- Trump allies are advocating for a more activist Federal Reserve, including potential leadership changes and a policy overhaul.
- Kevin Hassett, a frontrunner for Fed chair under Trump, proposes refocusing the Fed on monetary policy and bank regulation while cutting research divisions.
- The push ties to beliefs that inflation pressures are easing, allowing for lower interest rates without stoking inflation.
Efforts to restructure the Federal Reserve have gained momentum as the White House signals that more aggressive action is needed to support the economy, according to people familiar with the matter. Kevin Hassett, former National Economic Council director and a leading candidate to become the next Fed chair under Trump, has outlined plans for a comprehensive overhaul of the central bank, emphasizing a shift away from what he calls politicization.
Hassett suggests refocusing the Fed strictly on monetary policy and bank regulation, reassessing or cutting parts of its research divisions, and replacing some officials if necessary. In recent remarks, he argued that there is still "for sure more room for rate cuts," linking this to perceived gains in aggregate supply from AI-driven productivity and large-scale factory investment. This view aligns with Trump's long-standing criticism that the Fed is not doing enough, now coupled with an explicit personnel and structural agenda.
Without a deal to implement these changes, the central bank could face increased political pressure, potentially undermining its independence. Hassett has criticized recent Fed leaders for speaking publicly about tariffs and inflation, framing it as inappropriate, even as he calls for the institution to be "nonpartisan." Attempts to reach current Fed officials for comment were unsuccessful, but sources indicate that internal discussions are ongoing amid market volatility.
The push for deeper rate cuts and a friendlier stance toward growth would directly affect borrowing costs for households and companies, asset prices like equities and real estate, and the dollar's strength in global capital flows. Borrowers, such as mortgage holders and small businesses, could benefit from lower rates, while savers and those reliant on fixed-income returns might be hurt. Any perceived increase in political influence over the Fed raises concerns among economists and investors about long-term inflation credibility.

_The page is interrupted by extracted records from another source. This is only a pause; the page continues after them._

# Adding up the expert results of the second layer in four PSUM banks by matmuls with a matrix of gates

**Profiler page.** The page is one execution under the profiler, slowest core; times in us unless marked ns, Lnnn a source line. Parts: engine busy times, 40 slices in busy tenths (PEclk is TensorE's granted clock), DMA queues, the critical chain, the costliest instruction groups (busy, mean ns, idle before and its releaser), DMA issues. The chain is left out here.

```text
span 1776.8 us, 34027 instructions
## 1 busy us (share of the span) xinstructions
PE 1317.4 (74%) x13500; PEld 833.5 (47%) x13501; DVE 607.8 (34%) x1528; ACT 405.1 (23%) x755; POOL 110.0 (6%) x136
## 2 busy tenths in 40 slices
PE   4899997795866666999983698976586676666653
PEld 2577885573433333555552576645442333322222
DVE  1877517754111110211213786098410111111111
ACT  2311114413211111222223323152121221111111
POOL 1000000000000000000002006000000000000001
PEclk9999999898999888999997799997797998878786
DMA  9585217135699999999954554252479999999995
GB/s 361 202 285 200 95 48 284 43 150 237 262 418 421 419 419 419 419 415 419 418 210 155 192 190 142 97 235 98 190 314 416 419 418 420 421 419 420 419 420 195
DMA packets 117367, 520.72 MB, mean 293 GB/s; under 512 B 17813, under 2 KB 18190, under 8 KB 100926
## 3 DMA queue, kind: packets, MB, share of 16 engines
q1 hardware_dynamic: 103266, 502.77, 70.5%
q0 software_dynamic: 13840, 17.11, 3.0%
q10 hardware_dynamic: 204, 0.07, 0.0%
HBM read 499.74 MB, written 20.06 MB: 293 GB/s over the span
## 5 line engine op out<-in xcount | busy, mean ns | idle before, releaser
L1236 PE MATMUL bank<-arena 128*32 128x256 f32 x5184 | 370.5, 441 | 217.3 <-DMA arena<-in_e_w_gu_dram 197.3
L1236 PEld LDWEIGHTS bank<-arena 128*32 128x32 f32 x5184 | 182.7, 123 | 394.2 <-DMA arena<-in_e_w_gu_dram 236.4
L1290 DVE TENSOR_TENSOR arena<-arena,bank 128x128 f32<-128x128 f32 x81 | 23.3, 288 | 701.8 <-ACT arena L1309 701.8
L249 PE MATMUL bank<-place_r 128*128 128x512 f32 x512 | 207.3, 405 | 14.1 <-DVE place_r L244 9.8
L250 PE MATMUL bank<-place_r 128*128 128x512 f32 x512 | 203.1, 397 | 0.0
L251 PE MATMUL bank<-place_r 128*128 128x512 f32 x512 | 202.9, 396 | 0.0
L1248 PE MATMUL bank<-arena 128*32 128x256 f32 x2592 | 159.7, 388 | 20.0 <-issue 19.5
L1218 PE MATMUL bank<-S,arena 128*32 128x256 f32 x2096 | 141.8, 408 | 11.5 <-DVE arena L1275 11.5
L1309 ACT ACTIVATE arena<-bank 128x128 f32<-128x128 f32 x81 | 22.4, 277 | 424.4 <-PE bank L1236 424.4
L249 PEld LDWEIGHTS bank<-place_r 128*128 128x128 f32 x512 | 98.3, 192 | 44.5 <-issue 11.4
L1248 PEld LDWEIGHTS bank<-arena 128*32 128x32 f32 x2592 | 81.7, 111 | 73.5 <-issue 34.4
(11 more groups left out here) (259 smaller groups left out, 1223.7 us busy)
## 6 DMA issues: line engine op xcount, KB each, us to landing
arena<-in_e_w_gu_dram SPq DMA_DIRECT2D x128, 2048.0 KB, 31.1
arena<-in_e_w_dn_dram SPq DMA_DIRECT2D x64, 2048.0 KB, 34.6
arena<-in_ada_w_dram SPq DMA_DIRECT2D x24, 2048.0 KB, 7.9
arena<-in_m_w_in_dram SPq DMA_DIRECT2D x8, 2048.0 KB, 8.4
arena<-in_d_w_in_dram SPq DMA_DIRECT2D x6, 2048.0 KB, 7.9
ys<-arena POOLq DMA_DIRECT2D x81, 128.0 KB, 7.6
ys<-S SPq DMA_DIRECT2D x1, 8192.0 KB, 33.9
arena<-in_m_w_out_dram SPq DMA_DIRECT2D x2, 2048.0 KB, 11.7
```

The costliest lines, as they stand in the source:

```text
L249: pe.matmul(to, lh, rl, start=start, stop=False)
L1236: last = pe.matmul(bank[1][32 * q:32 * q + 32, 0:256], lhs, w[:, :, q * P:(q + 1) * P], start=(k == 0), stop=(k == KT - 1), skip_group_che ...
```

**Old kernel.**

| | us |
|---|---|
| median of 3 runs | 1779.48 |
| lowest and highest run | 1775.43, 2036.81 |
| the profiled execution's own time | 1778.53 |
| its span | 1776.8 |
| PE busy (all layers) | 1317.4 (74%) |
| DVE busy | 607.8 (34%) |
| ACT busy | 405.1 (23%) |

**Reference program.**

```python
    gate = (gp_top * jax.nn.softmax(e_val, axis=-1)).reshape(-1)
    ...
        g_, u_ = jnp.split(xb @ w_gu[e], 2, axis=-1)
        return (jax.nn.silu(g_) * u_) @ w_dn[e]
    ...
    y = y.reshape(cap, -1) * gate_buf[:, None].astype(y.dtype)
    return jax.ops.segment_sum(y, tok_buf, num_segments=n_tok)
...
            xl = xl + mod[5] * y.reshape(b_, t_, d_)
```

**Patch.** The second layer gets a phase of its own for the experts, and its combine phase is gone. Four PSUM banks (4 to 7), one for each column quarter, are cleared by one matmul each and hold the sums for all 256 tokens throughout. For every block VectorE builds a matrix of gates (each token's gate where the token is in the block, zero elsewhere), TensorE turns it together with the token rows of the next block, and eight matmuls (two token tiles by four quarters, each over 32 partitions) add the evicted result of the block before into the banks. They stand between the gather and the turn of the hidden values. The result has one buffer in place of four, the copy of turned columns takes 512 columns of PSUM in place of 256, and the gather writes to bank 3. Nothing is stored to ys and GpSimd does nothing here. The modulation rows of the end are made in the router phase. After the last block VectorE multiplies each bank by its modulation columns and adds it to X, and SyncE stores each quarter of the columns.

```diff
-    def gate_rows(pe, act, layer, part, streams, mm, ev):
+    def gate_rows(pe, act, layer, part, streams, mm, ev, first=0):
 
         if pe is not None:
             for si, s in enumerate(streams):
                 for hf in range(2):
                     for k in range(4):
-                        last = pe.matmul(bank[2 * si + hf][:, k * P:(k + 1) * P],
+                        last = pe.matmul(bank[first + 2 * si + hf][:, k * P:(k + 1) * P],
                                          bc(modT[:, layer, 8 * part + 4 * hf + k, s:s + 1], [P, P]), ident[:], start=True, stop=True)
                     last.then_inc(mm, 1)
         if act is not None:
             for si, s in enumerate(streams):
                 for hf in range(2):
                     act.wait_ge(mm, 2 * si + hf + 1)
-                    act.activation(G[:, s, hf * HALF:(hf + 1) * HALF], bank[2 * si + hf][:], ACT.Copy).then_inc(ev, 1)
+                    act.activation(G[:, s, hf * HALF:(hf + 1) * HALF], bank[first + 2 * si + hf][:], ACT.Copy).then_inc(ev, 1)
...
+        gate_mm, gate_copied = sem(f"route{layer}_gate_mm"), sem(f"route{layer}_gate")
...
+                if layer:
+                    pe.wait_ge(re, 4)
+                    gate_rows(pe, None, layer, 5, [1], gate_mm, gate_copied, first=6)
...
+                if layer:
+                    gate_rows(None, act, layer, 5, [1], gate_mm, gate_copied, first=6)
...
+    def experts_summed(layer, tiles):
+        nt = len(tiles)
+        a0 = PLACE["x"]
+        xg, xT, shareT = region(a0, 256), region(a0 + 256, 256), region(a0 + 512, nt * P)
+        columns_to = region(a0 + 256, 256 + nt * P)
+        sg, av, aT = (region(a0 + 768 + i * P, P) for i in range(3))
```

Historically, political pressure on the Fed is not new, with tensions under presidents like Johnson and Nixon, but Trump and his allies have been unusually public and direct. In the short term, markets will watch for whether Trump nominates Hassett or another loyalist, which could lead to faster rate cuts or balance-sheet changes. Messaging that "more should be done" may increase volatility around Fed meetings as traders weigh political pressure against the Fed's data-dependent approach.
Long-term, a successful overhaul could shift the Fed toward a more growth- and employment-focused posture with less tolerance for restrictive policy. Alternatively, if investors doubt the Fed's independence, the U.S. could face higher risk premia, a weaker currency, or renewed inflation concerns. Parallel debates about central bank independence are ongoing in the UK and euro area, where similar clashes between monetary policy and political priorities have emerged.
Correction: An earlier version of this article misstated the timing of Hassett's remarks; they were made in recent weeks, not months.